Almond-Crusted Turkey (or Chicken) & Alfredo Vegetables Recipe: Every Bite is a Delight
A creamy sauce plus a dash of horseradish gives this dish irresistible flavor
I love a dinner that has a little bit of everything: juicy, tender meat, a medley of vegetables and a creamy, dreamy sauce to tie it all together. That’s why this almond-crusted turkey (or chicken) & Alfredo vegetables recipe has quickly become on of my favorites. The flavor is incredible! I love the how the rich creaminess of the sauce combines with the crispy, slightly spice crust on the poultry.Not to mention the fact that the dish has all my favorite veggies — carrots, broccoli and potatoes, which all cook together — making it a complete meal.

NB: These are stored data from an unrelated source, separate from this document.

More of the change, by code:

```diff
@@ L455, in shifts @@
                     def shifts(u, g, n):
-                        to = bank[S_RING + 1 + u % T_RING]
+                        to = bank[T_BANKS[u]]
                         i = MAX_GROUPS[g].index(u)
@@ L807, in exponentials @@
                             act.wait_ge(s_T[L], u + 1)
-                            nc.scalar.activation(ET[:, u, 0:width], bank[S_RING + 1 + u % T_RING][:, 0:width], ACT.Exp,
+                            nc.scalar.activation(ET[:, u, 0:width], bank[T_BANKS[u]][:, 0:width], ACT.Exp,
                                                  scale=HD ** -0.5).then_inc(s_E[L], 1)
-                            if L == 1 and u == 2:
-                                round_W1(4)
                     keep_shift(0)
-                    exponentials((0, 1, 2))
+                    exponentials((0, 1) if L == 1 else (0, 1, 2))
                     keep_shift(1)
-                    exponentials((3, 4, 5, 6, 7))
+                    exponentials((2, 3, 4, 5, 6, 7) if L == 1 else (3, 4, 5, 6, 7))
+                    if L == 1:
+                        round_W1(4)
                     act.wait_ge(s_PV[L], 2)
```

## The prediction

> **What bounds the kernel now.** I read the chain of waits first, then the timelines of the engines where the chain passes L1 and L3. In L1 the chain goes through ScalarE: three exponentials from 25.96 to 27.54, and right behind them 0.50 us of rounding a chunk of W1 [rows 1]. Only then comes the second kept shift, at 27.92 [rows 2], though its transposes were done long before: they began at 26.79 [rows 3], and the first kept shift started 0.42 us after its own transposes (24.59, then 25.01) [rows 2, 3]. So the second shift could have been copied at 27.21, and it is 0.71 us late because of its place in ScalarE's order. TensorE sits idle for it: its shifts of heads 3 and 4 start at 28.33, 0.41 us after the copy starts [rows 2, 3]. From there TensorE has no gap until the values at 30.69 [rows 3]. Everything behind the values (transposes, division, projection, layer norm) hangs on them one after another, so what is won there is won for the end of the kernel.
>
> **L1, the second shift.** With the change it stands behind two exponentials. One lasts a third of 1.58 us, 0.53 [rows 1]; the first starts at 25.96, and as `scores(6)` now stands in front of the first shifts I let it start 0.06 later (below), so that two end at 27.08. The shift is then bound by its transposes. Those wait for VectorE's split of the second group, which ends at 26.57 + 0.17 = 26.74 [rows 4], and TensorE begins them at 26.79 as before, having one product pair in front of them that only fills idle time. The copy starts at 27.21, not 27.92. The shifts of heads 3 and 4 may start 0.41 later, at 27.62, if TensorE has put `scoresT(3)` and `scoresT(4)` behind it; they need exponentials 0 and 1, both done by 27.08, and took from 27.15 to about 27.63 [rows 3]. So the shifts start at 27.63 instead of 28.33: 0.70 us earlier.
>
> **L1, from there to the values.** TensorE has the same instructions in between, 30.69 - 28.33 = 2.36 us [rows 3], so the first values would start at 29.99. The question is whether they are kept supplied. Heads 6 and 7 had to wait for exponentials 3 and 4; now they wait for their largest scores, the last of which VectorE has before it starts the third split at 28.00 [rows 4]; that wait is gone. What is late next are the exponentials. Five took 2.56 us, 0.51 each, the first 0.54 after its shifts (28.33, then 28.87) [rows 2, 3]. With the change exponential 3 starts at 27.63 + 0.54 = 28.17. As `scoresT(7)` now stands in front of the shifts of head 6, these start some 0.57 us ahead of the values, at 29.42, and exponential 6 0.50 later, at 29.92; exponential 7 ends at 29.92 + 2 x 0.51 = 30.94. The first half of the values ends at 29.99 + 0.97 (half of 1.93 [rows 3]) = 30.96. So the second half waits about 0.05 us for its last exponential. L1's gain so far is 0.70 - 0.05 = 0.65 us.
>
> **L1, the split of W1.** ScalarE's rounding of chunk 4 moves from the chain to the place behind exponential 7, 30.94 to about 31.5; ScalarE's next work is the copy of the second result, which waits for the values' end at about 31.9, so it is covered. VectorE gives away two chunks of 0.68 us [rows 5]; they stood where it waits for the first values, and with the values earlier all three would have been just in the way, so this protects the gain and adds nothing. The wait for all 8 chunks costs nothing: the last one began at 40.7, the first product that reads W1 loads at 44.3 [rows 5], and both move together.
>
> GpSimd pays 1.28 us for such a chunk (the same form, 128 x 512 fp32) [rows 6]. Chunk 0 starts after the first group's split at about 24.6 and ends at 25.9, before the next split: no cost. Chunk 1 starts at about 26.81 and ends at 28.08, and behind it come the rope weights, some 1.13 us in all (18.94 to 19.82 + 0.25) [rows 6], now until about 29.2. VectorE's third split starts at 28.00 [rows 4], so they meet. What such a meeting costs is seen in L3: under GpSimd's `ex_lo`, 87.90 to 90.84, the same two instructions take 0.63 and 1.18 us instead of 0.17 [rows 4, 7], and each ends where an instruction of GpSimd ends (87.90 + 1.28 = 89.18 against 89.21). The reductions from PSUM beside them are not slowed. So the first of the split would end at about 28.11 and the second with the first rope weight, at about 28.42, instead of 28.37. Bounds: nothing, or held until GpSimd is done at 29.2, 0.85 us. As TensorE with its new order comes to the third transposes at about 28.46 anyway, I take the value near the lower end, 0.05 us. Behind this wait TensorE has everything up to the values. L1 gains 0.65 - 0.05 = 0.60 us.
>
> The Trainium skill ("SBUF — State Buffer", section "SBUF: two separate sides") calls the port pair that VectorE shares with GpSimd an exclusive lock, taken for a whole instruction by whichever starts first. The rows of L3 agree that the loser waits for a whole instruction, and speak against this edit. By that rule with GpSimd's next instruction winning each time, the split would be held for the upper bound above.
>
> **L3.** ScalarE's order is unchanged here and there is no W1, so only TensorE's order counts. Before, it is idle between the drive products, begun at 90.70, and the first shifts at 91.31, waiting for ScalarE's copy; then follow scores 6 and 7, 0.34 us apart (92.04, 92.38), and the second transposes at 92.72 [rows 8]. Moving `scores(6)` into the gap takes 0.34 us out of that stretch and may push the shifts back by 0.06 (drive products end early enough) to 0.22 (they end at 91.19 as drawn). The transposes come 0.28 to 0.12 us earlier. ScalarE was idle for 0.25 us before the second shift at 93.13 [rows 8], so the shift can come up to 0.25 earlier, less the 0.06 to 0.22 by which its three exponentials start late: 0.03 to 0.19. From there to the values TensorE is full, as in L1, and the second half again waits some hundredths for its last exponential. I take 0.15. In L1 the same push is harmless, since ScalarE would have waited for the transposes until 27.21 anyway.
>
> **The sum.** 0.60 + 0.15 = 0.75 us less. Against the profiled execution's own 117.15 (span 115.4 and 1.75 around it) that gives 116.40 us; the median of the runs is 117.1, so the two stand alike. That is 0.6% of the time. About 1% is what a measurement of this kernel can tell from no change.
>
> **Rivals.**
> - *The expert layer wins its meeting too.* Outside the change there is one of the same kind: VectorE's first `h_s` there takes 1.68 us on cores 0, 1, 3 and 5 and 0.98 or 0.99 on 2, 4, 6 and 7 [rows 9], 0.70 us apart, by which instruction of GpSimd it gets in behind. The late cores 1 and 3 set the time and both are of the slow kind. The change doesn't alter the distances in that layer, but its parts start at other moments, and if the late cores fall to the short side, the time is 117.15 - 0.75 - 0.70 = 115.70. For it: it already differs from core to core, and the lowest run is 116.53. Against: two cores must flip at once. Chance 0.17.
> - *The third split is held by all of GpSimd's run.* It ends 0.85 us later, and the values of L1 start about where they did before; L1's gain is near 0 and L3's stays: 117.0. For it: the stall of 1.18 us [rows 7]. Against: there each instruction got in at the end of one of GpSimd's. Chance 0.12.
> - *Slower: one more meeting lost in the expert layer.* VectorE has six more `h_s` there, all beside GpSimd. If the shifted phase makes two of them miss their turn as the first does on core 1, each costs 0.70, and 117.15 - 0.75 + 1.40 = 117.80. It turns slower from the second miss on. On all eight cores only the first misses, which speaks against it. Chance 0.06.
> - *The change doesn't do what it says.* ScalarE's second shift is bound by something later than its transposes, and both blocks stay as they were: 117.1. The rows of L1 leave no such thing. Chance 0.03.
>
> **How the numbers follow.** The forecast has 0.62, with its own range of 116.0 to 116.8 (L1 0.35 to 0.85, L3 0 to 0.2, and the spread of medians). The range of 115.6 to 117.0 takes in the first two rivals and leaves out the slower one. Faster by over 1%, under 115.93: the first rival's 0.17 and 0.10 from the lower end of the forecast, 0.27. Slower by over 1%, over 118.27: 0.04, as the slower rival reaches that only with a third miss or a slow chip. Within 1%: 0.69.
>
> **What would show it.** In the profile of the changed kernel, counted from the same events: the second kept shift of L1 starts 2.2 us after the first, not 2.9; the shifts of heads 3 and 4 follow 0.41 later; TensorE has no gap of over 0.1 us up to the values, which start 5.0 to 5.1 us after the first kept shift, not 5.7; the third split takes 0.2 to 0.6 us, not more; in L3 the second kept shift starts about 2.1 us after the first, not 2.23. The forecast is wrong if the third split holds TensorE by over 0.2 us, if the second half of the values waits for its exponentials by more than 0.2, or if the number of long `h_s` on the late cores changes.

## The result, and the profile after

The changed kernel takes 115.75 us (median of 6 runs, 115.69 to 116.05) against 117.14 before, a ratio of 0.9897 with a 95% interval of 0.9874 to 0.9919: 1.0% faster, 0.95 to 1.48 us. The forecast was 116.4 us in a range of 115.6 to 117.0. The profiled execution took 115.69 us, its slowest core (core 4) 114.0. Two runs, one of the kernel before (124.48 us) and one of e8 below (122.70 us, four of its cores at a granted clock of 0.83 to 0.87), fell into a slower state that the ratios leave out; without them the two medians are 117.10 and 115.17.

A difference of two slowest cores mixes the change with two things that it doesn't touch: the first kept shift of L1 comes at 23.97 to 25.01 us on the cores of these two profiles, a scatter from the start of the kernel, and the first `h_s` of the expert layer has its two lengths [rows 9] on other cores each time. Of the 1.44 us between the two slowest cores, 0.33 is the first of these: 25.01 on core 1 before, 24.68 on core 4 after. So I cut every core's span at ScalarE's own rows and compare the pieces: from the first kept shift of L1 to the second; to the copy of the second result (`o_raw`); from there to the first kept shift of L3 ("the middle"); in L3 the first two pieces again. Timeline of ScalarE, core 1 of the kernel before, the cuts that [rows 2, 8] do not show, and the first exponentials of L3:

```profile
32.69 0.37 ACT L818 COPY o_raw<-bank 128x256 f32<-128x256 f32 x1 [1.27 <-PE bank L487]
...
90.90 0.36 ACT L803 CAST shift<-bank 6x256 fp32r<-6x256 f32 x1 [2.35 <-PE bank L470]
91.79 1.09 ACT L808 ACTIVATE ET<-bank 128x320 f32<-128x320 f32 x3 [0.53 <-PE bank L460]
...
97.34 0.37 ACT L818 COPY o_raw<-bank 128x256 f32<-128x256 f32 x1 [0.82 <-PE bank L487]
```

This dish is versatile, too — you can easily sub in chicken for the turkey. Just quickly brown the turkey or chicken on the stove, then add the crust and bake it in the oven. Meanwhile, the veggies cook in the Alfredo sauce, soaking up all the rich deliciousness. Watch our video to see how simple it is to whip up, then give it a try.
Yields
Total Time
Prep Time
Cook Time
Ingredients
- 1/3 cup seasoned panko breadcrumbs
- 2 Tbs. sliced natural almonds
- 1 Tbs. chopped fresh parsley
- 4 Tbs. creamy horseradish sauce
- 1 (12 oz.) turkey breast tenderloin
- 1 cup Alfredo sauce
- 8 oz. baby potatoes, halved
- 3 thin carrots, cut into 2”–3” pieces
- 1 head broccoli, florets separated, stems trimmed, peeled, cut into 1/3“-thick slices
Instructions
PrintHeat oven to 350°F. Coat rimmed baking sheet with cooking spray. In bowl, combine breadcrumbs, almonds, parsley, 2 tsp. horseradish sauce and 1 tsp. water. Coat 12” nonstick skillet with cooking spray. Heat over high heat; add turkey.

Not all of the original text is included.